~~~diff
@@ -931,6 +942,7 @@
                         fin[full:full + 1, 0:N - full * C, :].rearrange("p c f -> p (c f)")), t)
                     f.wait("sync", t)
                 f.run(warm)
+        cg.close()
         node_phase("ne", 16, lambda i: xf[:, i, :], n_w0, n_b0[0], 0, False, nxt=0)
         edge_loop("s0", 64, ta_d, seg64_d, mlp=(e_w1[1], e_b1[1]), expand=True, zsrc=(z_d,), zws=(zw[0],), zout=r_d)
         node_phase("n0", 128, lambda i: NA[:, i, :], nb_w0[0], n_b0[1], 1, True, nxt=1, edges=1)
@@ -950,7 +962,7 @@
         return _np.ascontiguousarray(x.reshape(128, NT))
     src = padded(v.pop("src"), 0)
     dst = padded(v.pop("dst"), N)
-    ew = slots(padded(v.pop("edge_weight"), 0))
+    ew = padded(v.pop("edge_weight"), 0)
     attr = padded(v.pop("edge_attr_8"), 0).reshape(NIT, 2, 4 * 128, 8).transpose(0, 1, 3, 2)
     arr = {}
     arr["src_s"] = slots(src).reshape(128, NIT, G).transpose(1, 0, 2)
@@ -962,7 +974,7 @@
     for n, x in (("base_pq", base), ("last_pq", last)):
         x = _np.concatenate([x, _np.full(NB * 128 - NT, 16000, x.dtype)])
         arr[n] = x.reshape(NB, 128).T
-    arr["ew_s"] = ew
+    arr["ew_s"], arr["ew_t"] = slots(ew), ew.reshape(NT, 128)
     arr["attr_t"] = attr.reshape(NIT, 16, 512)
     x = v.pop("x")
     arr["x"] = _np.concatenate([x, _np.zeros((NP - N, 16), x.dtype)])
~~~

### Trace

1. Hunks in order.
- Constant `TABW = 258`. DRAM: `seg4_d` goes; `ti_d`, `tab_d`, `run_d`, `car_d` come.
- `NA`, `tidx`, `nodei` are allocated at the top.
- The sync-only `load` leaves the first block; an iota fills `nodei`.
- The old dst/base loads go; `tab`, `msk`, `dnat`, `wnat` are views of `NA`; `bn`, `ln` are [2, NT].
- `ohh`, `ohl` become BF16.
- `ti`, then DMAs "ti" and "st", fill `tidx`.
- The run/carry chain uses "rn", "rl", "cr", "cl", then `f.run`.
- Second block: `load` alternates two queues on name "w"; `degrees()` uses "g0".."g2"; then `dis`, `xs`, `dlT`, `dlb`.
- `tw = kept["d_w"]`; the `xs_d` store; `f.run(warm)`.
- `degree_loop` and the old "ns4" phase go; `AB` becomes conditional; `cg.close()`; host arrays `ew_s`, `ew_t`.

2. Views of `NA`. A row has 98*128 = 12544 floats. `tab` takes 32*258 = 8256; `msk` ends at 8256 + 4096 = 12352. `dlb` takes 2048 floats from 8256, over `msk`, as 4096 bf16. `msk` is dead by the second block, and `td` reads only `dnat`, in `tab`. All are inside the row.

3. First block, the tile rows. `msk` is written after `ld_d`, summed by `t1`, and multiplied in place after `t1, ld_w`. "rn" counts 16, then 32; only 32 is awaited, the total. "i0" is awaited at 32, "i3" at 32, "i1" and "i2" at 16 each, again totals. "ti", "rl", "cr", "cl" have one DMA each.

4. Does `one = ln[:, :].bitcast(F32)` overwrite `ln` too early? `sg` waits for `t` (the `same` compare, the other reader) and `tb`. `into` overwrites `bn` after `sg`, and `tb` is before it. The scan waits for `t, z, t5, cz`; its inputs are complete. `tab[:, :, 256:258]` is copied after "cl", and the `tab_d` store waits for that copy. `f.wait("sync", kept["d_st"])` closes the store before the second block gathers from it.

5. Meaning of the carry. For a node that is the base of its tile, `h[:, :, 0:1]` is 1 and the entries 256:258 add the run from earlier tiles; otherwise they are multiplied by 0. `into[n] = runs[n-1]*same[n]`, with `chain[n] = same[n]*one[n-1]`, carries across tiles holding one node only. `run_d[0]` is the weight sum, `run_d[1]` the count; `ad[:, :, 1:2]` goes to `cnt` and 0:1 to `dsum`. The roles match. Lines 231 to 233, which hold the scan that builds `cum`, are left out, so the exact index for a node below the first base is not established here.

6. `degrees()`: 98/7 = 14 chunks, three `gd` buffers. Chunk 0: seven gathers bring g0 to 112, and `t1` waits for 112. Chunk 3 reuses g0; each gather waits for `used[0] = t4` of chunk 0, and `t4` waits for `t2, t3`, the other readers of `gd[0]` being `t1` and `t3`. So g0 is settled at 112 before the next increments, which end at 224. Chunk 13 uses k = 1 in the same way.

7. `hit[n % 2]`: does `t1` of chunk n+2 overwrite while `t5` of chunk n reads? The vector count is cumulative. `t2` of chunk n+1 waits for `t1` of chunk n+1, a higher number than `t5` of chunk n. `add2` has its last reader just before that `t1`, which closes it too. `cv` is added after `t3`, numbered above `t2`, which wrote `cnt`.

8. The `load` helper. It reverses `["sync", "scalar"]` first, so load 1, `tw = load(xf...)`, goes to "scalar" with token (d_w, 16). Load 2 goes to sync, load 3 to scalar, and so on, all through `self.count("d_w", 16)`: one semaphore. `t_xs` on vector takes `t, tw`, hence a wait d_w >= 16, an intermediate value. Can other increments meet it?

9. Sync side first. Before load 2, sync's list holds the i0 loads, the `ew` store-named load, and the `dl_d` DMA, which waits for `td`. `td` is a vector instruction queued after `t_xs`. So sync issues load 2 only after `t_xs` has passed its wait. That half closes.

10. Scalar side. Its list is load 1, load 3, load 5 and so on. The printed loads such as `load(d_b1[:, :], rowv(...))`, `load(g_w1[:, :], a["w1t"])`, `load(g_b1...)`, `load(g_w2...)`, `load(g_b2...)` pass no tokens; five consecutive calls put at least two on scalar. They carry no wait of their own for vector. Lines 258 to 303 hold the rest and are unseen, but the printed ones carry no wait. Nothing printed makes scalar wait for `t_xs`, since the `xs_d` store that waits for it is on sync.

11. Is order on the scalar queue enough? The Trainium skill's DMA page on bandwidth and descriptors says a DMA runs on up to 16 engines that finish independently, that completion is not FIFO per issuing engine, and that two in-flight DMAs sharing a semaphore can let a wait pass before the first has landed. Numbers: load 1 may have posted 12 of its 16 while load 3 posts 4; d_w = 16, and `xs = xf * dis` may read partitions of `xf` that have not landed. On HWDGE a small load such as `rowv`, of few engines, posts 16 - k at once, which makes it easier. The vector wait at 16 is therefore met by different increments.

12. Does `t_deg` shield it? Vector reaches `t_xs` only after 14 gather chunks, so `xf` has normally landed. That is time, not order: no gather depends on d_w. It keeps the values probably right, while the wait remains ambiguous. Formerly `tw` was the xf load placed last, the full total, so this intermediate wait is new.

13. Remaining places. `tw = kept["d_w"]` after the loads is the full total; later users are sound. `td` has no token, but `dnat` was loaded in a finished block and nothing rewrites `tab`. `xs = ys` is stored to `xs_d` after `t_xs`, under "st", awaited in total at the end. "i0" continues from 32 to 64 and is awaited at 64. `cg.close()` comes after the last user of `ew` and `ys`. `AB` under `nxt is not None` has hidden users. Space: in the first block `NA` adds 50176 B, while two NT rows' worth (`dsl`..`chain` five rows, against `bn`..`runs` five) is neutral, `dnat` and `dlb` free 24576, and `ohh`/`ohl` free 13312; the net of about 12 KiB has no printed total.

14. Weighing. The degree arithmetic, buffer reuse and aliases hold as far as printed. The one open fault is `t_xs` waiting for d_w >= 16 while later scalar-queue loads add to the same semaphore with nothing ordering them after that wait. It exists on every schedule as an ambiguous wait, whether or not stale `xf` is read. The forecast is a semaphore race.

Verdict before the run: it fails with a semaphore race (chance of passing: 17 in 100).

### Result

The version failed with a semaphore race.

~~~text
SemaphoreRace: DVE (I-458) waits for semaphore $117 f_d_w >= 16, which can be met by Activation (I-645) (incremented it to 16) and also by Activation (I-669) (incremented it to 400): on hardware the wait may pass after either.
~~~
▬▬▬▬▬▬
What is being asked -
In the data above, find each line that has the word "printed" and copy it out.

Result below -
10. Scalar side. Its list is load 1, load 3, load 5 and so on. The printed loads such as `load(d_b1[:, :], rowv(...))`, `load(g_w1[:, :], a["w1t"])`, `load(g_b1...)`, `load(g_w2...)`, `load(g_b2...)` pass no tokens; five consecutive calls put at least two on scalar. They carry no wait of their own for vector. Lines 258 to 303 hold the rest and are unseen, but the printed ones carry no wait. Nothing printed makes scalar wait for `t_xs`, since the `xs_d` store that waits for it is on sync.
13. Remaining places. `tw = kept["d_w"]` after the loads is the full total; later users are sound. `td` has no token, but `dnat` was loaded in a finished block and nothing rewrites `tab`. `xs = ys` is stored to `xs_d` after `t_xs`, under "st", awaited in total at the end. "i0" continues from 32 to 64 and is awaited at 64. `cg.close()` comes after the last user of `ew` and `ys`. `AB` under `nxt is not None` has hidden users. Space: in the first block `NA` adds 50176 B, while two NT rows' worth (`dsl`..`chain` five rows, against `bn`..`runs` five) is neutral, `dnat` and `dlb` free 24576, and `ohh`/`ohl` free 13312; the net of about 12 KiB has no printed total.
14. Weighing. The degree arithmetic, buffer reuse and aliases hold as far as printed. The one open fault is `t_xs` waiting for d_w >= 16 while later scalar-queue loads add to the same semaphore with nothing ordering them after that wait. It exists on every schedule as an ambiguous wait, whether or not stale `xf` is read. The forecast is a semaphore race.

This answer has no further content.